5 мая 1933 г. Гитлер ратифицировал Московский протокол [449], с чем тянули до него все предыдущие канцлеры. Центральный печатный орган нацистов «Фолькишер беобахтер» откликнулась на ратификацию громадной редакционной статьей в двух номерах. Геббельс провозглашал: «Этим актом национальное правительство Германии продемонстрировало, что оно намерено сохранять и развивать в дружественном духе политические и экономические отношения с Советским правительством» [450].

Показательна реакция Гитлера на выступление его ближайшего сподвижника, министра экономики А. Гугенберга на Международной экономической конференции в Лондоне 17 июня. В меморандуме министра речь шла об утраченных рейхом колониях, о необходимости новых земель «для энергичной немецкой расы», а также, кроме критики в адрес СССР, о его расчленении и должной эксплуатации богатств Украины [451]. Лондонская «Дейли геральд» назвала меморандум прямой угрозой германской агрессии против СССР. Официальный германский МИД в ответе на запрос советской стороны отверг подобный подтекст. Бюлов, представитель германского МИДа, убеждал советскую сторону, что, говоря о новых поселениях, Гугенберг имел в виду Канаду, Чили и вообще Южную Америку.
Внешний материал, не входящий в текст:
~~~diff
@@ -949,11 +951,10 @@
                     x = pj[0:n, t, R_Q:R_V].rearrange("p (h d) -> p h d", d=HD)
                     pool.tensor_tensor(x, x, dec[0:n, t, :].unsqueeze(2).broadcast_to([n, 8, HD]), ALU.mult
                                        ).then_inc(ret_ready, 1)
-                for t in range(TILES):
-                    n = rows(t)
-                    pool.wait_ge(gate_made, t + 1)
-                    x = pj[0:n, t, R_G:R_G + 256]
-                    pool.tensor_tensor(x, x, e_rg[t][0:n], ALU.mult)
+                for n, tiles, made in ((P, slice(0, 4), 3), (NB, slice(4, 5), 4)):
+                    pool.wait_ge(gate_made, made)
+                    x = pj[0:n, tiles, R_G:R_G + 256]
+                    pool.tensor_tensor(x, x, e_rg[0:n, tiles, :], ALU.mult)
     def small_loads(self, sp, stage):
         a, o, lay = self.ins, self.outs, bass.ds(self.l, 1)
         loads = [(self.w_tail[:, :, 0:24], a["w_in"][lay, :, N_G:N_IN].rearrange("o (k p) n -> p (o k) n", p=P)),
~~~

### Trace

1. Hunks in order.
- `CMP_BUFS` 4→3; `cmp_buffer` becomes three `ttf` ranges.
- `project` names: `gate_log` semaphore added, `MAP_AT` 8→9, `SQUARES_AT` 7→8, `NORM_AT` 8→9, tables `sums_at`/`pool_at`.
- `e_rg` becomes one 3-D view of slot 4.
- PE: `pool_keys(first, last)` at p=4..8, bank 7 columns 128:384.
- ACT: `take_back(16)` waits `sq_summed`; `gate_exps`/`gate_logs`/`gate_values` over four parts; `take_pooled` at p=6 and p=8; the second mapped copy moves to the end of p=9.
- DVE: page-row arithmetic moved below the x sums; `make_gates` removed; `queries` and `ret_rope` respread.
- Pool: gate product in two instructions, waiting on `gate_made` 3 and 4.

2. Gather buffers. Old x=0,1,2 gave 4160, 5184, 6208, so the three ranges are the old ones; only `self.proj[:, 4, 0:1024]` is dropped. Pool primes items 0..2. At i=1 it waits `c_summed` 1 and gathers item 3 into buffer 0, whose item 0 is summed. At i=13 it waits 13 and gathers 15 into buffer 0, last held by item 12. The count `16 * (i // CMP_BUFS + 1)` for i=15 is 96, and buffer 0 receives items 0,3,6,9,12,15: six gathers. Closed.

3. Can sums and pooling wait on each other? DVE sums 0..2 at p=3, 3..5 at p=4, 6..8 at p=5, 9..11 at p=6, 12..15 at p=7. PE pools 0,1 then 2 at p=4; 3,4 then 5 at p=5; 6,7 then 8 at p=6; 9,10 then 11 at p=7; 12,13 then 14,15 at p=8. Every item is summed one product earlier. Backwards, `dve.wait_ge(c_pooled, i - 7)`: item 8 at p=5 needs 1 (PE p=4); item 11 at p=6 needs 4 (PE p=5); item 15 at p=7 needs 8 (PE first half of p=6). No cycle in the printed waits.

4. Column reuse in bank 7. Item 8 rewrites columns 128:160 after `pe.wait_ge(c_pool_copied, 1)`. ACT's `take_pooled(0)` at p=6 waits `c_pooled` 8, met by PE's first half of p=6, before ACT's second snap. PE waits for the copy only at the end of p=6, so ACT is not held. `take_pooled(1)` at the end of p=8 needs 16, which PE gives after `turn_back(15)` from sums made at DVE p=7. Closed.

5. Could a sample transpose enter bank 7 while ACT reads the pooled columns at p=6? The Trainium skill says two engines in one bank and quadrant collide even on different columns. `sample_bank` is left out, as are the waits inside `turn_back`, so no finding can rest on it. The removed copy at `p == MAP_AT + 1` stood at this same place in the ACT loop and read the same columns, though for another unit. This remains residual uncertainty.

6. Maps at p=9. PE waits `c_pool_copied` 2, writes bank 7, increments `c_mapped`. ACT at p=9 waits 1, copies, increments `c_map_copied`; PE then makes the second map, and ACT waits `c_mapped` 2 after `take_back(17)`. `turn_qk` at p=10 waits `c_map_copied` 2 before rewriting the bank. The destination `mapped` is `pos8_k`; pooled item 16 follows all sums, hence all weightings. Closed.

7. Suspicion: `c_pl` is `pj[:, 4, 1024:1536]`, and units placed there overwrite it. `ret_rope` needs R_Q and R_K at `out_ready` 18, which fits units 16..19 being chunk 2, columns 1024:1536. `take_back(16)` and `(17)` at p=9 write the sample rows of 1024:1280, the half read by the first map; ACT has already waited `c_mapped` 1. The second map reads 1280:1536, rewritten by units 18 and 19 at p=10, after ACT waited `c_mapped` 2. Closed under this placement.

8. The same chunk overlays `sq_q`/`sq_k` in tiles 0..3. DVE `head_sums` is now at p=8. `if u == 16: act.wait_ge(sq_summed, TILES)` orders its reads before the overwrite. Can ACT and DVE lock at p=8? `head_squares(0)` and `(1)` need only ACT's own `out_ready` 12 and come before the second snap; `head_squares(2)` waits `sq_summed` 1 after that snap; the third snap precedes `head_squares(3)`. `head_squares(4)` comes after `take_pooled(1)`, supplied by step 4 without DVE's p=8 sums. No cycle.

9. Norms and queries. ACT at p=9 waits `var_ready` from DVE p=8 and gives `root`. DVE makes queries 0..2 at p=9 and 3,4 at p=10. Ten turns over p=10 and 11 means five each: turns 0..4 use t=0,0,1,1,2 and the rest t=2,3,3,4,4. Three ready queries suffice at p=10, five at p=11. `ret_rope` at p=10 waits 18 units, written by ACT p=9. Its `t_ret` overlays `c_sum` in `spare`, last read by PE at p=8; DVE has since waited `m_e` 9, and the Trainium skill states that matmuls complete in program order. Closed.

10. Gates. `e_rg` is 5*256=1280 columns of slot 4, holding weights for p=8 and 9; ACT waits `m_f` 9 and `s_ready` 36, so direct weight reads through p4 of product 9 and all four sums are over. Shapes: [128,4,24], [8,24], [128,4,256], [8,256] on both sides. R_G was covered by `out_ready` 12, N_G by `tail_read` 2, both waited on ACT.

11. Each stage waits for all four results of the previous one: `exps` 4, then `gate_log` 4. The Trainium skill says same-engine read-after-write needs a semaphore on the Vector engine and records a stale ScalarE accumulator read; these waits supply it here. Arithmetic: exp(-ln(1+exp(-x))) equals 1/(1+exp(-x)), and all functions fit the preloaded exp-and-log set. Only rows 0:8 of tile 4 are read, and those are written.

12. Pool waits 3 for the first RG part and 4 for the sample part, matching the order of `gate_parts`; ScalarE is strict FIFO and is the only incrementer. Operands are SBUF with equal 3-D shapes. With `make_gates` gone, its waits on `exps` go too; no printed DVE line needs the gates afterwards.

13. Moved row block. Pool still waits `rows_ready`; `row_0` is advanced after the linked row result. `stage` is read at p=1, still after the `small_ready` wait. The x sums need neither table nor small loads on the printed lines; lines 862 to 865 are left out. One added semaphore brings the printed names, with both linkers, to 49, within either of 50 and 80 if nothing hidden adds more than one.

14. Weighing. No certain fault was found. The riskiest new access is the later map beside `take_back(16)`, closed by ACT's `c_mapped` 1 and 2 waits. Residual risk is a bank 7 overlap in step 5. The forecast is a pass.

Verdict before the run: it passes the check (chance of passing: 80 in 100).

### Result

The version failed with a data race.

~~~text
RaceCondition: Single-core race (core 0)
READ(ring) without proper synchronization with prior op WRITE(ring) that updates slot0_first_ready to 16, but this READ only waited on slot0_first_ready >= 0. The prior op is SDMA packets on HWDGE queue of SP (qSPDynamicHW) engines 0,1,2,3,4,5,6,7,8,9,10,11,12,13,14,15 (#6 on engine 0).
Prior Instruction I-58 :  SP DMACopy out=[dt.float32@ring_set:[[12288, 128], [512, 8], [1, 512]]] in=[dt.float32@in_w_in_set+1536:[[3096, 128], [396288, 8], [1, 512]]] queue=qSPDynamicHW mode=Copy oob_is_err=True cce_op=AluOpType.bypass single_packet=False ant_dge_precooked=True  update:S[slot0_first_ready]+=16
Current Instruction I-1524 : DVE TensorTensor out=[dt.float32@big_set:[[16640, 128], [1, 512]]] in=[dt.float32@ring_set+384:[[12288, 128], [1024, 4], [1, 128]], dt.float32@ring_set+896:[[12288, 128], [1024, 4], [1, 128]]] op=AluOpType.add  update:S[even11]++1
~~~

Говоря о колониях – Африку. А Россию он попрекал низкой покупательной способностью [452]. Тем не менее, Гитлер немедленно отозвал Гугенберга из Лондона и к крайнему неудовольствию вице-канцлера Ф. Папена демонстративно вынудил министра уйти в отставку [453].

Относительно «планов строительства Великой Германии Розенберга», предусматривающих «крестовый поход» против России и ее расчленение, Бюлов заявлял советскому полпреду: «Розенберг не имеет государственного статуса. Позвольте начистоту, господин Хинчук. Что бы вы сказали, если бы мы начали цитировать вам рассуждени я основателя СССР Ленина о мировой революции? Или статьи из журнала Коминтерна? Ведь если бы мы исходили в своей практической политике из буквального их анализа, то нам бы уже давно следовало сойтись с Россией в смертельной схватке. А мы покупаем у вас рожь и продаем вам краны, трубы и турбины… Германия в отношении СССР стоит на точке зрения традиционных дружественных отношений и никогда не примет того участия в интервенции Антанты против вас, к которой нас кое-кто подталкивает» [454].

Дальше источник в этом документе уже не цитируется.